Sangihe, Barta1.com – Sarasehan dalam rangka memetakan masa depan musik bambu Sangihe, berlangsung di Aula Dinas Kebudayaan Pariwisata Kabupaten Kepulauan Sangihe, Kamis (4/4/2019). Sarasehan ini menghasilkan kesepakatan antara lain mematenkan nama musik bambu menjadi musike kalaeng.
Dalam sarasehan itu, empat orang budayawan serta pelaku seni Musik diberikan kesempatan memaparkan sejarah perkembangan musik bambu (musike kalaeng), yaitu Jupiter Makasangkil, Alfian Walukouw, Josephus Kakondo dan Aldus Horohiung, hingga kemudian didiskusikan bersama dengan para undangan yang hadir.
Puluhan pelaku seni budaya menyepakatinya karena dirasa musik tersebut telah lama mewarnai perjalanan sejarah kebudayaan Sangihe, sehingga dirasa perlu untuk mematenkannya sebagai aset kebudayaan Sangihe dengan nama musike kalaeng.
“Untuk mencapai itu, tentu ada misi tujuan. Sasarannya itu perlu dikemas dari semua stakeholder yang ada di daerah. Jadi stakeholdernya selain dari pelaku-pelaku musik adalah pemerintah daerah. Sehingga seni budaya daerah tadi yang sudah disinggung, jadi tuan rumah daerah sendiri. Setelah tuan rumah di daerah sendiri, dia menjadi bagian dari budaya nasional,” kata Josephus Kakondo.
Lanjut dia, kalau ada pengakuan nasional antara lain melalui sejarah, sehingga pertama, pengakuan nasionanya normatifnya adalah hak paten. Pendaftaran sebagai hak paten. Sehingga gerakannya kedepannya sudah bukan lagi gerakannya pekerja seni, tetapi gerakan negara, gerakan nasional untuk Go-Internasional.
“Pelan pelan mulai berharap hal seperti ini, sistematis konsisten berkelanjutan. Kebijakan kebijakan berpihak dengan kepentingan seperti ini,” ujar Kakondo, yang juga merupakan seniman musike kalaeng.
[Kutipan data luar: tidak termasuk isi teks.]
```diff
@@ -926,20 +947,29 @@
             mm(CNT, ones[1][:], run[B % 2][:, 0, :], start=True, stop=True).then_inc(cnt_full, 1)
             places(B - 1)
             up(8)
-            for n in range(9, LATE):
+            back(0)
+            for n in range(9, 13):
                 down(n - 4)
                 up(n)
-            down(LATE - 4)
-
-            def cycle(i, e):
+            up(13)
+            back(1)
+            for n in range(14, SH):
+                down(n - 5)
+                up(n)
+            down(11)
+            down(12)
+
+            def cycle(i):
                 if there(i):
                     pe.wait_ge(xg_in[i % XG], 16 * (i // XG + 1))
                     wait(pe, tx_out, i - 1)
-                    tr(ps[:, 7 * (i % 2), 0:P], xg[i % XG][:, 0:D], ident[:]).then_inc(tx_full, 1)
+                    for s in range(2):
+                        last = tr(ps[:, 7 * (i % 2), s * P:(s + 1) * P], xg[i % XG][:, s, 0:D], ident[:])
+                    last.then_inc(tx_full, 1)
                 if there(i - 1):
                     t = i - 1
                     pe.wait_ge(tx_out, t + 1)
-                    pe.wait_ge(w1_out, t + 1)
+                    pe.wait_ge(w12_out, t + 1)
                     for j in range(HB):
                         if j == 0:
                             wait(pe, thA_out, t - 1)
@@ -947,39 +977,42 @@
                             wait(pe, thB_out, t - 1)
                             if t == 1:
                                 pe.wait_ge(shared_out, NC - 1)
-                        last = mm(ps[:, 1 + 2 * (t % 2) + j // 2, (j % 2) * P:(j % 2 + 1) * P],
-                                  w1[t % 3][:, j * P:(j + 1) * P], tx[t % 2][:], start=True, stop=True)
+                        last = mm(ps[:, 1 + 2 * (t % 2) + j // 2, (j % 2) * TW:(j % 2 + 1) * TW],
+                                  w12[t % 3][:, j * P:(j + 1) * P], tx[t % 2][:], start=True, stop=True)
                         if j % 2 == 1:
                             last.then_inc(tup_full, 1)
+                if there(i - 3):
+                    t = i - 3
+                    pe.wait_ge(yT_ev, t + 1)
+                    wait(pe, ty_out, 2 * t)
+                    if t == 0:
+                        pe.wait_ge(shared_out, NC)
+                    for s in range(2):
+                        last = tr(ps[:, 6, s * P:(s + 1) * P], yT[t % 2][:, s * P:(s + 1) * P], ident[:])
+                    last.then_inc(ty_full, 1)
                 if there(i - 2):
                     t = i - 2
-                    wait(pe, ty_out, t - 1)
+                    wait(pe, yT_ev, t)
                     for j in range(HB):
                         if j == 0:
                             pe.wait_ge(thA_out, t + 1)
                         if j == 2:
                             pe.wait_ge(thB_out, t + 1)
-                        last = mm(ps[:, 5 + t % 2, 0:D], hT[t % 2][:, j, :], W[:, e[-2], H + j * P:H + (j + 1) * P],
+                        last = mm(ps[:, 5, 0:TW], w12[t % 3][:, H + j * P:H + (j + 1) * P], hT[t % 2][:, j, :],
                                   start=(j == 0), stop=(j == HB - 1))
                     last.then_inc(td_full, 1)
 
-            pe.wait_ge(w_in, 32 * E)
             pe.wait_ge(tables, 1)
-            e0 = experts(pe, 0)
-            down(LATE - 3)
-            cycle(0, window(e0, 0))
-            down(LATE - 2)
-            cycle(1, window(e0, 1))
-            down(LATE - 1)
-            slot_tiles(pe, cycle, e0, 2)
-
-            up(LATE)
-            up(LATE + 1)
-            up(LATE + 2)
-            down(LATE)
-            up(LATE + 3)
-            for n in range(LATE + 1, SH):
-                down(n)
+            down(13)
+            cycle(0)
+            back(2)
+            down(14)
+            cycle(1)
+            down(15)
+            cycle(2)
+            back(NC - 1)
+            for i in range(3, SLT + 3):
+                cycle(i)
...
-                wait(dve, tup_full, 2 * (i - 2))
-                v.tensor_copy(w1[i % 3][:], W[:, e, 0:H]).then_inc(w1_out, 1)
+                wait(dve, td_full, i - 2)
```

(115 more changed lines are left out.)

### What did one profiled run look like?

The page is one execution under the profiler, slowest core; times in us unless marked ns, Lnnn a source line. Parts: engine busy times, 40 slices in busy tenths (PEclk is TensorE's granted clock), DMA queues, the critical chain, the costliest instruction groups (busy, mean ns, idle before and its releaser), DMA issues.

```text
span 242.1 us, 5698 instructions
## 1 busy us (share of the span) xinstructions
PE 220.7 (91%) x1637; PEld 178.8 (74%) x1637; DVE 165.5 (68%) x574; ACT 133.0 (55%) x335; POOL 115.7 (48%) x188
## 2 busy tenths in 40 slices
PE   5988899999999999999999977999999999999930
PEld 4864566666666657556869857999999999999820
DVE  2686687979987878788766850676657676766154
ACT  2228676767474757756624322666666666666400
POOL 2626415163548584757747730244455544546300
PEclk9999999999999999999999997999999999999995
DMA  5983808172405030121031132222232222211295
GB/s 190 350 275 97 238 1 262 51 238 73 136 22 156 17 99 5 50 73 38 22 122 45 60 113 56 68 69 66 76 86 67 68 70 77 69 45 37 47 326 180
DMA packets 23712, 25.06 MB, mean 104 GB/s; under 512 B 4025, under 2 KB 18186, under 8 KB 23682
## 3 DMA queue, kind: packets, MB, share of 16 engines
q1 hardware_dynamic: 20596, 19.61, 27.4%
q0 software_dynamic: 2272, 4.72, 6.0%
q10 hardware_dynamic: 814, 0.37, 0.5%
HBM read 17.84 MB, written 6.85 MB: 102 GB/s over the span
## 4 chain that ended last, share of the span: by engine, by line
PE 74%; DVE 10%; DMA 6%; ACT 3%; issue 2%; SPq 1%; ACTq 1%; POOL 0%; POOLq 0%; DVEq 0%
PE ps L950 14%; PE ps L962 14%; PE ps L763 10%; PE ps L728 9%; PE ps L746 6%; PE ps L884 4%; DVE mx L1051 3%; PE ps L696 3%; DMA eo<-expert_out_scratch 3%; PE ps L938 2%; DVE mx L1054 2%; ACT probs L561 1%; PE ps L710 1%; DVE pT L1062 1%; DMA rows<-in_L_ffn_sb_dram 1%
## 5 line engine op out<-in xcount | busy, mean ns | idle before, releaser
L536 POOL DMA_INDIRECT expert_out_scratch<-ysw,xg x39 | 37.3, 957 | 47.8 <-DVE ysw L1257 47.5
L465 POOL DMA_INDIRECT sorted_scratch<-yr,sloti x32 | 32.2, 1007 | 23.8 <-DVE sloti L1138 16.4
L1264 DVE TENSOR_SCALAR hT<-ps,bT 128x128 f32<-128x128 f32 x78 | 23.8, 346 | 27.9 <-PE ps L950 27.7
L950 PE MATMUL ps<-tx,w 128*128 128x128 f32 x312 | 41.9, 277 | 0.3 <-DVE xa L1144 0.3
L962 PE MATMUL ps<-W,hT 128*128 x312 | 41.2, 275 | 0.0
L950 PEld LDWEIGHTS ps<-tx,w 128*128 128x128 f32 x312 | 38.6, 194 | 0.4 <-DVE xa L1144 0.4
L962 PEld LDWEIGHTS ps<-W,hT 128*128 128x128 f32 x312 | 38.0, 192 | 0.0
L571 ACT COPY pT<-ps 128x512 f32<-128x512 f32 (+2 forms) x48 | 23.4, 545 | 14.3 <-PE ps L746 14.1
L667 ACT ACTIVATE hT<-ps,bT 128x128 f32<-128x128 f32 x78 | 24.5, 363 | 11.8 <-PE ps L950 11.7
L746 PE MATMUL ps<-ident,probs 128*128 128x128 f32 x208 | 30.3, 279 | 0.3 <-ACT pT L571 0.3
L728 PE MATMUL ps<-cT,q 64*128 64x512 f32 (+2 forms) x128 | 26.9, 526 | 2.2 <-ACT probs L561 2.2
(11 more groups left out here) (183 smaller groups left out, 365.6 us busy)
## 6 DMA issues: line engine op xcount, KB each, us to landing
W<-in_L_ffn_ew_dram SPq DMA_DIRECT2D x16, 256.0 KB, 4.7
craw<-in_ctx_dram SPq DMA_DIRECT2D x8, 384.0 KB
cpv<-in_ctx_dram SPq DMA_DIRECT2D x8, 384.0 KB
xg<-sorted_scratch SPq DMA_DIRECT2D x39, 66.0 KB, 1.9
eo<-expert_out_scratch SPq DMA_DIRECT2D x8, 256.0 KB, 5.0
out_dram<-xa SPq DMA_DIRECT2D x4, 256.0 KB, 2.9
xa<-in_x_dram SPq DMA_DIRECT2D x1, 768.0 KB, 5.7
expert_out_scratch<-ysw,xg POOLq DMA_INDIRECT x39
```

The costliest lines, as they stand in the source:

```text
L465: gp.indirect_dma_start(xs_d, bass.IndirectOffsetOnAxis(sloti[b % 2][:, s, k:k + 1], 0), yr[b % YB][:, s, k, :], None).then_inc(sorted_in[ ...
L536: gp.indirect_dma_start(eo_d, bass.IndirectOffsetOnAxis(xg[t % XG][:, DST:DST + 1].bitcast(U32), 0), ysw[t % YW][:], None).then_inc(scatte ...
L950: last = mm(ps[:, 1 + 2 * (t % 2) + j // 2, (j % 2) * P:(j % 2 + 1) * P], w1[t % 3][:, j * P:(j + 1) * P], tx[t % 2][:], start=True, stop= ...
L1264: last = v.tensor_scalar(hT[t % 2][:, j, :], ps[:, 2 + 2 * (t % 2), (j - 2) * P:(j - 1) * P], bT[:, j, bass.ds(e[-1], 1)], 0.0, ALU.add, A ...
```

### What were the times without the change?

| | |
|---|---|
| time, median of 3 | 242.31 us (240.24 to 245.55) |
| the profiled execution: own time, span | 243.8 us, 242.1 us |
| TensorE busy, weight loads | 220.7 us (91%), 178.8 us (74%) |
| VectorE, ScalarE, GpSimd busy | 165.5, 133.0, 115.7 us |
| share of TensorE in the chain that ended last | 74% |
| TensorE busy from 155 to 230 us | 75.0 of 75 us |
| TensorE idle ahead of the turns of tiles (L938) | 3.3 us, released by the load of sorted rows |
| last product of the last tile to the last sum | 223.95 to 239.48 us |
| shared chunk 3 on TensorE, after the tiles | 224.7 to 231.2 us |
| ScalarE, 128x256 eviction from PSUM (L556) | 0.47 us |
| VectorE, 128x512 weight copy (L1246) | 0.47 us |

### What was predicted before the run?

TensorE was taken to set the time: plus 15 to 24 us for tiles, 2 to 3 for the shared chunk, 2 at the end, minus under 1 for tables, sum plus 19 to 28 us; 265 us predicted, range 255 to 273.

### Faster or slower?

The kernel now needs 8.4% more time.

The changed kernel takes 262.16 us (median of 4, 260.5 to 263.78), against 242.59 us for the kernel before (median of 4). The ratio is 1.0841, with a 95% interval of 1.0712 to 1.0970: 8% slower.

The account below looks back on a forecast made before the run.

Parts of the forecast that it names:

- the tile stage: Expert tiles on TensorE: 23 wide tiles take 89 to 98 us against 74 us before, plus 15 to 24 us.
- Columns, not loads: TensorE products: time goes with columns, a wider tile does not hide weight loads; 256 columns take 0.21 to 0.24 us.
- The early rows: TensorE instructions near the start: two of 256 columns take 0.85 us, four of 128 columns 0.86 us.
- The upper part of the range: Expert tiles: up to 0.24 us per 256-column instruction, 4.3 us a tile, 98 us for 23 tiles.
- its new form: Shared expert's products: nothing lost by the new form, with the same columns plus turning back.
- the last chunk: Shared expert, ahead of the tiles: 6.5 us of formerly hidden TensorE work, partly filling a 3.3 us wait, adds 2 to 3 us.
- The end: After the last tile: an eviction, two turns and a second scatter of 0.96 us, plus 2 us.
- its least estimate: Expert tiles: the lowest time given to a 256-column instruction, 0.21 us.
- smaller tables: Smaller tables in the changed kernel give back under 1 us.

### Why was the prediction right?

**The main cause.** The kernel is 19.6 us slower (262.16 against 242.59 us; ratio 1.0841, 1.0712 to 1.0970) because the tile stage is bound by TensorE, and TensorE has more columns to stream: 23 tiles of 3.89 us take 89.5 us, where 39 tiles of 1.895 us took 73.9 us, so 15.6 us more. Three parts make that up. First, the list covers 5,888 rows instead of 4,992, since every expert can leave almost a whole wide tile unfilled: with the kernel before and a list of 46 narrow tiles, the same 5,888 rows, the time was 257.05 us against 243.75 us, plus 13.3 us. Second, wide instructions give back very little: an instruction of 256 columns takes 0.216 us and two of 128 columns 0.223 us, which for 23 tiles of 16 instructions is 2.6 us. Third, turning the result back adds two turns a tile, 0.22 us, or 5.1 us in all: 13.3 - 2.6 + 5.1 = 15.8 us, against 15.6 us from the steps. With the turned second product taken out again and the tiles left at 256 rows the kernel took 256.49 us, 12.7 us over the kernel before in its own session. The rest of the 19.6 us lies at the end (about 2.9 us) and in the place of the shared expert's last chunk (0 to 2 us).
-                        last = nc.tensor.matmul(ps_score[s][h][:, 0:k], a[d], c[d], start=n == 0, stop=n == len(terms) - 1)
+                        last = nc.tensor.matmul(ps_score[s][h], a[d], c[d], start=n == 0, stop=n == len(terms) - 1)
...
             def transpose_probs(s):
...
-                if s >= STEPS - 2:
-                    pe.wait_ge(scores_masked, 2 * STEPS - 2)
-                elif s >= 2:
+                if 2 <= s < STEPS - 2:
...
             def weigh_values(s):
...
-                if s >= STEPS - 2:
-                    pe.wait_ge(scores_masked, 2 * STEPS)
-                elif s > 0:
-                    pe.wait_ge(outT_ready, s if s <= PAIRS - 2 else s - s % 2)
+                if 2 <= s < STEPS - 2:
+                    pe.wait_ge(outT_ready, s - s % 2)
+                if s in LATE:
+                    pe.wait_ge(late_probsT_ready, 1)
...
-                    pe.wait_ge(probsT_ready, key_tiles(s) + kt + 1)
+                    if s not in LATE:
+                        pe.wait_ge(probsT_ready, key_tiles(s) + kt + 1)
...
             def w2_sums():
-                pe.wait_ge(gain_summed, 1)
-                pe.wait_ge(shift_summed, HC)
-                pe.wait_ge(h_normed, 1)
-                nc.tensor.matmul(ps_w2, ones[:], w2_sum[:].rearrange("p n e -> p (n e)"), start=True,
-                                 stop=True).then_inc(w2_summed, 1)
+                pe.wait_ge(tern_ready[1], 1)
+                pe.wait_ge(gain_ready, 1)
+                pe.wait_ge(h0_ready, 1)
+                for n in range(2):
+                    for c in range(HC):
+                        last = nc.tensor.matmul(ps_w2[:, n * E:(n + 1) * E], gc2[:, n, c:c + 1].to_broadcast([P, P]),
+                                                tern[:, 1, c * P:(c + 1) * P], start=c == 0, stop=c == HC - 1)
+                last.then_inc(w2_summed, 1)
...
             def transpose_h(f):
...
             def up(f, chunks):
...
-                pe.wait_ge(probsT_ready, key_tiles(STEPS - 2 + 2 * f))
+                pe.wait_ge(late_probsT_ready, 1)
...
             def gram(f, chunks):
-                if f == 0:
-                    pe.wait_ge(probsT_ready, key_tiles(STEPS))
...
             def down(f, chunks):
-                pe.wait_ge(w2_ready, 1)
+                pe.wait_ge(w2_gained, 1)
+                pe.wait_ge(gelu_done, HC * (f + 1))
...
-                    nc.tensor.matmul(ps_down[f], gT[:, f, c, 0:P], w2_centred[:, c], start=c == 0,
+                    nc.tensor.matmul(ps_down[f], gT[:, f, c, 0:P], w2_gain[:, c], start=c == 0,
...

Hal senada juga disampaikan budayawan, Jupiter Makasangkil MTh, harapannya melalui Sarasehan tersebut dirinya berharap musike kalaeng tidak hanya menjadi milik orang sangihe, tapi bisa menjadi milik Sulawesi Utara, milik Nasional sebab bagaimanapun menurutnya seni budaya daerah juga aset seni budaya nasional.
“Kalau bicara hasil sarasehan ini kiranya tidak sekadar sebagai pemenuhan suatu kegiatan dalam APBD tapi betul betul harus ada tindak lanjut yang sungguh-sungguh dalam bentuk berbagai program dan kegiatan pemerintah daerah untuk menyiapan event dimana semua pelaku seni Musike Kalaeng dan juga, grupnya ini bisa tertumbuh,” kata Makasangkil.
Tak hanya itu, Makasangkil juga mengimbau agar pemerintah sudah seharusnya memperhatikan seniman-seniman daerah, misalnya menurut dia seperti hamba-hamba Tuhan yang diberikan santunan.
“Tidak hanya menyiapkan event, tetapi pelaku seni Musike Kalaeng diberlakukan sama seperti hamba Tuhan yang tiap tiga bulan dapat bantuan dana dari Pemerintah,” ujar dia.
Terkait dengan nama musike kalaeng. Menurut Makasangkil itu tertulis dalam buku kerja tahun 1961 almarhum Denti Makasangkil yang tak lain adalah ornag tuanya sendiri. Dituturkannya, dalam buku tersebut tercatat pada waktu itu mereka ada pertemuan tua-tua masyarakat Sangihe-Talaud untuk membicarakan sumbangan pikiran seni budaya di Sangihe, di zaman Bupati Hari Sutoyo. Tertulis mereka membicarakan masa depan Musike Kalaeng.
“Mereka berfikir, kalau musike kalaeng tidak diambil perhatian oleh pemerintah dengan menyiapkan event mereka boleh bertemu mengaktualisasikan diri sebagai kelompok musik bambu yang ada di Sangihe, maka kedepan akan hilang,” ungkapnya.
“Gagasan yang ada dalam pertemuan itu mereka sampaikan kepada Bupati Hari Sutoyo bagaimana musike kalaeng ini ditampilkan mengawali pembukaan Porda tahun 1963, dan ada lombanya Hingga dari situ musik kalaeng bertumbuh di tiap kampung dan kecamatan,” jelas Makasangkil.